Onur first visit to South Dakota’s Badlands National Park back in 2009, it was hard to stop taking photos. The same held true with our return engagement, which is why they’re getting two galleries. This one features a key difference from the other one: signs of life in the photos besides rocks, nature, and geological beauty. Animals! People! Literally signs! And more!

Anne got out to snap a pic of the park entrance. Another tourist helpfully offered to take her photo. Then she had to take photos for the next sixteen tourists after her.
Previously on Midlife Crisis Crossover:
Every year since 1999 Anne and I have taken a road trip to a different part of the United States and seen attractions, wonders, and events we didn’t have back home in Indianapolis. From 1999 to 2003 we did so as best friends; from 2004 to the present, as husband and wife. We were each raised in a household that couldn’t afford annual out-of-state family vacations. We’re geeks more accustomed to vicarious life through the windows of pop culture than through in-person adventures. Eventually we tired of some of our self-imposed limitations and figured out how to leave the comforts of home for the chance to see creative, exciting, breathtaking, outlandish, and/or bewildering new sights in states beyond our own, from the horizons of nature to the limits of imagination, from history’s greatest hits to humanity’s deepest regrets and the sometimes quotidian, sometimes quirky stopovers in between.
We’re the Goldens. This is who we are and what we do.
Technically not even 2020 stopped us. We played by the new rules of the interim normal and wandered Indiana in multiple directions as safely as we could. This year the long-awaited vaccines arrived. For 2021 we agreed we had to go big. Our new primary objective was Yellowstone National Park, 1500 miles from Indy…
And now, back to more Badlands, already in progress.

The same 12-foot, 6-ton prairie dog statue we saw last time, slightly moved. Note another cameo from the rental Altima.
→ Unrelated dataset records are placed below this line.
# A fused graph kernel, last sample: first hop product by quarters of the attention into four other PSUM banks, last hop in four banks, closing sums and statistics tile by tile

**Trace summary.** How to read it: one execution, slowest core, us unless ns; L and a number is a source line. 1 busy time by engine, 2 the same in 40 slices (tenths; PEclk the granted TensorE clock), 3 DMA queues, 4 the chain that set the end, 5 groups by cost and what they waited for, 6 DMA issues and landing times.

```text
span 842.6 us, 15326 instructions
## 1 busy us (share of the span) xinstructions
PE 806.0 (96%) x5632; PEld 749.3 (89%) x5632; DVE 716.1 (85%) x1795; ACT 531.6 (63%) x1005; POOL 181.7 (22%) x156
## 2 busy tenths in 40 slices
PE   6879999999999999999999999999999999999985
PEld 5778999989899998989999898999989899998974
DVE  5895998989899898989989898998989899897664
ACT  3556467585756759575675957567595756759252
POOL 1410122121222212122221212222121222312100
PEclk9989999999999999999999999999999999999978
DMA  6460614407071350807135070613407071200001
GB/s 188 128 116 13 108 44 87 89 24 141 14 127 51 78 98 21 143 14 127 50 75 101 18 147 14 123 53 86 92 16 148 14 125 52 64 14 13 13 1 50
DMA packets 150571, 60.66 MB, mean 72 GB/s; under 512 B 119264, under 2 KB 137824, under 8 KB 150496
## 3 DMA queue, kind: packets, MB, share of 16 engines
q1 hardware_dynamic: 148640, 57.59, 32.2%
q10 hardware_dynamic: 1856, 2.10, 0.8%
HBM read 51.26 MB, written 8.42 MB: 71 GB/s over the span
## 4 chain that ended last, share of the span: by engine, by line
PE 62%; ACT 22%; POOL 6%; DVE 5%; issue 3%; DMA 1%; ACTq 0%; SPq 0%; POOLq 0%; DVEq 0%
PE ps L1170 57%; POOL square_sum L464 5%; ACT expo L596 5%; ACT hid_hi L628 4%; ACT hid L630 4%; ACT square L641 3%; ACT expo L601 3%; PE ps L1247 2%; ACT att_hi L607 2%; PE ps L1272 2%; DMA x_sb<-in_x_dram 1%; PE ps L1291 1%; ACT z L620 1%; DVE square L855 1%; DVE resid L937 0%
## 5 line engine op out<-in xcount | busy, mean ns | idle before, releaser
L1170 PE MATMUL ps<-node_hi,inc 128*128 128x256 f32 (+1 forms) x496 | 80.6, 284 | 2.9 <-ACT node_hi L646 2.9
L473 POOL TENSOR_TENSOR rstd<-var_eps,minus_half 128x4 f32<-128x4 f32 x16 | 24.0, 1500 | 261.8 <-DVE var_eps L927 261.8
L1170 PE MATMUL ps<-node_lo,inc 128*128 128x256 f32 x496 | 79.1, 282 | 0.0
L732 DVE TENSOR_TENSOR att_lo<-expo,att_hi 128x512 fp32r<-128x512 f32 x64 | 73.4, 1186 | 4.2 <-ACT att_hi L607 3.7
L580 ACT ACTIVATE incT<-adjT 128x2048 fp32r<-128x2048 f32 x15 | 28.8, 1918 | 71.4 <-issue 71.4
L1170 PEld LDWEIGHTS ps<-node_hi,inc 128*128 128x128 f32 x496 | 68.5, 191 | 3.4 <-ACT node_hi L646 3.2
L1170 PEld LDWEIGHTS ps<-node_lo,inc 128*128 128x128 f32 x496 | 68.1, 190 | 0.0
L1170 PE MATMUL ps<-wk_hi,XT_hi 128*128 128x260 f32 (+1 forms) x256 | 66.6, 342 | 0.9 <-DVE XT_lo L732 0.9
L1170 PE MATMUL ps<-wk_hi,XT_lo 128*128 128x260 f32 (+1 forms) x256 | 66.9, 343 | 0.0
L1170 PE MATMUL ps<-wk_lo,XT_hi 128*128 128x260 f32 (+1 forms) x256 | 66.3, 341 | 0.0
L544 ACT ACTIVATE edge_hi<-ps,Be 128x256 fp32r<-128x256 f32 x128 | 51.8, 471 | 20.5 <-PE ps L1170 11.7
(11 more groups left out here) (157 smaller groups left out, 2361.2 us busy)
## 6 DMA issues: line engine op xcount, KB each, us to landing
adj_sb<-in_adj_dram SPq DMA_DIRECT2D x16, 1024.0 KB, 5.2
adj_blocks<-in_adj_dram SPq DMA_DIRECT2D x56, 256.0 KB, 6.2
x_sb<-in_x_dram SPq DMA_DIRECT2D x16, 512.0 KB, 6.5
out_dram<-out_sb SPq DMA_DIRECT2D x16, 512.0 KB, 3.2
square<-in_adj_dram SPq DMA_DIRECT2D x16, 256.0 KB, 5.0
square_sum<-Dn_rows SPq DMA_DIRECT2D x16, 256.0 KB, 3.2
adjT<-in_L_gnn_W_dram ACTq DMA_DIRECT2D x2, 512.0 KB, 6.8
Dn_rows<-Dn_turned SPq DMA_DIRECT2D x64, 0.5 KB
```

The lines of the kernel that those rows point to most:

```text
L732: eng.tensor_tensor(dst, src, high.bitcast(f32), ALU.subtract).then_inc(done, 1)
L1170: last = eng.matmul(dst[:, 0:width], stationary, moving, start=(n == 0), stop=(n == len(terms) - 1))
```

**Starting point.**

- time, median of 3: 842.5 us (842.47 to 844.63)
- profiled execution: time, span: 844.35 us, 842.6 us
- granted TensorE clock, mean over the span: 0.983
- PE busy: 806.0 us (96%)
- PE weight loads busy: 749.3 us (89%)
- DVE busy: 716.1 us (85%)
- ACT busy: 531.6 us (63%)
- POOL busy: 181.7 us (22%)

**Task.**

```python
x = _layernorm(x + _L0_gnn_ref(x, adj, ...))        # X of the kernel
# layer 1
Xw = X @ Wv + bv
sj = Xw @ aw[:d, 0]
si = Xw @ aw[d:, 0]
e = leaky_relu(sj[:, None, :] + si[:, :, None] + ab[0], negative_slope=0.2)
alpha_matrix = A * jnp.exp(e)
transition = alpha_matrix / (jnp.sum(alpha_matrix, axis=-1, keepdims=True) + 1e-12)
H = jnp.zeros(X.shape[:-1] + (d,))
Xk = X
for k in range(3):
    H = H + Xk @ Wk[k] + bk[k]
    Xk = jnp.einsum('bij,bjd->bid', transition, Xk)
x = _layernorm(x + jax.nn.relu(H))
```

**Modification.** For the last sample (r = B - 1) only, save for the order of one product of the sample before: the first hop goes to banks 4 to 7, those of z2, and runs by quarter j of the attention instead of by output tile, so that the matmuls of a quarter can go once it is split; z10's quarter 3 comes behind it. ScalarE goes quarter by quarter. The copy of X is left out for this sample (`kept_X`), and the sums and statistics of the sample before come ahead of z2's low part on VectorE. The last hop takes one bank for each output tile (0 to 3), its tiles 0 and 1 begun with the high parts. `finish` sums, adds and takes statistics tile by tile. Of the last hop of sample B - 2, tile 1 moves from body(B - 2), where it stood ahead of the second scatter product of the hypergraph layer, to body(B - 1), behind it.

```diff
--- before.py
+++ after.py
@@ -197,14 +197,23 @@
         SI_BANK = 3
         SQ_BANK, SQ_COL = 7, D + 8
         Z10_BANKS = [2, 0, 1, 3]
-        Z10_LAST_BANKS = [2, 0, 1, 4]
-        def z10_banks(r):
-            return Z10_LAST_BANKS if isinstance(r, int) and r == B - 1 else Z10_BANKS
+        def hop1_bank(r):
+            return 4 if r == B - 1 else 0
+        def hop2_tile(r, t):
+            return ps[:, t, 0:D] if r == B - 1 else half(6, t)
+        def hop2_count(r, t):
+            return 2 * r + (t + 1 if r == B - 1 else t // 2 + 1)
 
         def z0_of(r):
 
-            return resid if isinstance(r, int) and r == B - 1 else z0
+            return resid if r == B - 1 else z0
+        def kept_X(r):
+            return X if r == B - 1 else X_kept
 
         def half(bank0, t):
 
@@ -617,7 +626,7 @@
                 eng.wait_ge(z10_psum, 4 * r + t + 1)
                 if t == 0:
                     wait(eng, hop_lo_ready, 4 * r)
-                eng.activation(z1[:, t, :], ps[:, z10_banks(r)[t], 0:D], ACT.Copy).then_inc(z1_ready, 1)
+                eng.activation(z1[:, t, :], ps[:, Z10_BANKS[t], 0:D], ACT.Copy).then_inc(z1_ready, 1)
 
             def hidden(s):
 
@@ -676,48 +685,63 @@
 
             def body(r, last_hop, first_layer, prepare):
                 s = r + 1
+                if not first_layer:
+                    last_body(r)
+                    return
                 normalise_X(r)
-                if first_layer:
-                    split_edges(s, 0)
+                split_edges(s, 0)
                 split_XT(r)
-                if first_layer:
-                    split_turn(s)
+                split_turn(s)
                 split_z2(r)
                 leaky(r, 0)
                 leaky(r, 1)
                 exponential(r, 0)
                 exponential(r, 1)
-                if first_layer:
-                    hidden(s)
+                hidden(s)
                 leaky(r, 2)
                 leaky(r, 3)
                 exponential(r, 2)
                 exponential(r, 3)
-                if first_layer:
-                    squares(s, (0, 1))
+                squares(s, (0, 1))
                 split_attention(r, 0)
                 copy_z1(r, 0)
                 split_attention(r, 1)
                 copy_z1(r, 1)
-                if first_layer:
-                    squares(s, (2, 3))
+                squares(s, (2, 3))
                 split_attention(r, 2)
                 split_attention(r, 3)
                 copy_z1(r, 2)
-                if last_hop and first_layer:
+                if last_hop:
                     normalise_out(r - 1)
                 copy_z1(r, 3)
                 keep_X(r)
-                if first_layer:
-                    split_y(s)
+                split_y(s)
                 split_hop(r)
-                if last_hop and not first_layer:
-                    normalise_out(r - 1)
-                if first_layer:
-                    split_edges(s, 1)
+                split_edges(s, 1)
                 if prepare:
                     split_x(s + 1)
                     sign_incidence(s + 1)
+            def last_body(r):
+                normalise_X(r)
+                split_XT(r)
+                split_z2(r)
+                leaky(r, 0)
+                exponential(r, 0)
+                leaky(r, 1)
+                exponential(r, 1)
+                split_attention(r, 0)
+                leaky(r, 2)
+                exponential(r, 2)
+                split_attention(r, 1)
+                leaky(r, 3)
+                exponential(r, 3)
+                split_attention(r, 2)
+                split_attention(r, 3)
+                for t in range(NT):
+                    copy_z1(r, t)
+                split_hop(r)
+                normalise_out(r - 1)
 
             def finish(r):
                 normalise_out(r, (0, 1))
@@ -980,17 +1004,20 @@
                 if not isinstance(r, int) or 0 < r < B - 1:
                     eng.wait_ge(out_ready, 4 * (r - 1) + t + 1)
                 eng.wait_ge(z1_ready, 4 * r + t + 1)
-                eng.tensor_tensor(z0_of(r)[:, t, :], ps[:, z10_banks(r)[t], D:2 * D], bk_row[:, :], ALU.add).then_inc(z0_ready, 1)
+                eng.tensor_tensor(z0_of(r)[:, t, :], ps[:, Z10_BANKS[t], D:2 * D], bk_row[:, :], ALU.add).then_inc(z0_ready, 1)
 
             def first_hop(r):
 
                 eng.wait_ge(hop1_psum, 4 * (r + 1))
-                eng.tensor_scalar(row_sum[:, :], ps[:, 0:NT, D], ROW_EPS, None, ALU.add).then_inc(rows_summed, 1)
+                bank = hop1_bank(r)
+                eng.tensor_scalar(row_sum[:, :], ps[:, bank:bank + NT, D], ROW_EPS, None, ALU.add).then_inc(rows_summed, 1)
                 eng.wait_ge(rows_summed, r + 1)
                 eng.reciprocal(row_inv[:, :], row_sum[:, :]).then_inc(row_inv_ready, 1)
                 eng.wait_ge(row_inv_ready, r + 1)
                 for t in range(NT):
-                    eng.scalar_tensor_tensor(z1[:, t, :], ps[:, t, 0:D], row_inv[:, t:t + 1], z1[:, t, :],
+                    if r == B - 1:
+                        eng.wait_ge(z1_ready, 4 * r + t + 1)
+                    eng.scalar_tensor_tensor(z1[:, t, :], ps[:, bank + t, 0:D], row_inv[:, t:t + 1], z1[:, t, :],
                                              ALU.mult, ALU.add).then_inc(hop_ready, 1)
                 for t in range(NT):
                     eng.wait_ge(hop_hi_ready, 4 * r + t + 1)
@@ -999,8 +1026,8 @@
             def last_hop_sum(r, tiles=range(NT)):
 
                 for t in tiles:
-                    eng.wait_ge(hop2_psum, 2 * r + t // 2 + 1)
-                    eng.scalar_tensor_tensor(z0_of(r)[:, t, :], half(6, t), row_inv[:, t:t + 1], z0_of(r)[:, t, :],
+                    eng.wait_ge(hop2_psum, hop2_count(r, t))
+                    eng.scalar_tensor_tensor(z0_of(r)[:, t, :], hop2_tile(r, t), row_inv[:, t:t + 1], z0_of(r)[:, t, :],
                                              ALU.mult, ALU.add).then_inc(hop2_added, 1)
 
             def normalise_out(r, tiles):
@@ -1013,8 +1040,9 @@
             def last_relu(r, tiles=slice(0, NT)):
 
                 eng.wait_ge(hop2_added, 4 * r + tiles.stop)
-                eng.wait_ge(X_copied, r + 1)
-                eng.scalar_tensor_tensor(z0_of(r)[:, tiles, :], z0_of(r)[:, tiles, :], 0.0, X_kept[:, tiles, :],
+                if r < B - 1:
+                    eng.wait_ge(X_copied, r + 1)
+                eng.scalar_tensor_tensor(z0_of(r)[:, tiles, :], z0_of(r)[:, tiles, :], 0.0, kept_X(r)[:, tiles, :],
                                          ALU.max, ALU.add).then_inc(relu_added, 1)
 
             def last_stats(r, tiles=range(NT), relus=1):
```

I nearly made this the lead photo because awwwwwww, but then I remembered that one time I thought meerkats were cute and readers didn’t care, so the prairie dog can just shut up and chill out.

Also roaming the park were wild herds of untamed SUVs that clustered like wolves whenever a stray goat happened by.

Signs warned us other local lifeforms might do damage, but we never ran into them. Maybe that’s what the three young ladies at far right found.

Most folks are too astonished by the Badlands to speed through, but someone out there was a traveler so unimpressed that they needed signs to tell them, “SLOW DOWN! YOU’RE MISSING IT! AND DRIVING UNSAFELY!”

Parties generally distanced from each other, pretty much as they did pre-pandemic for “stranger danger” reasons.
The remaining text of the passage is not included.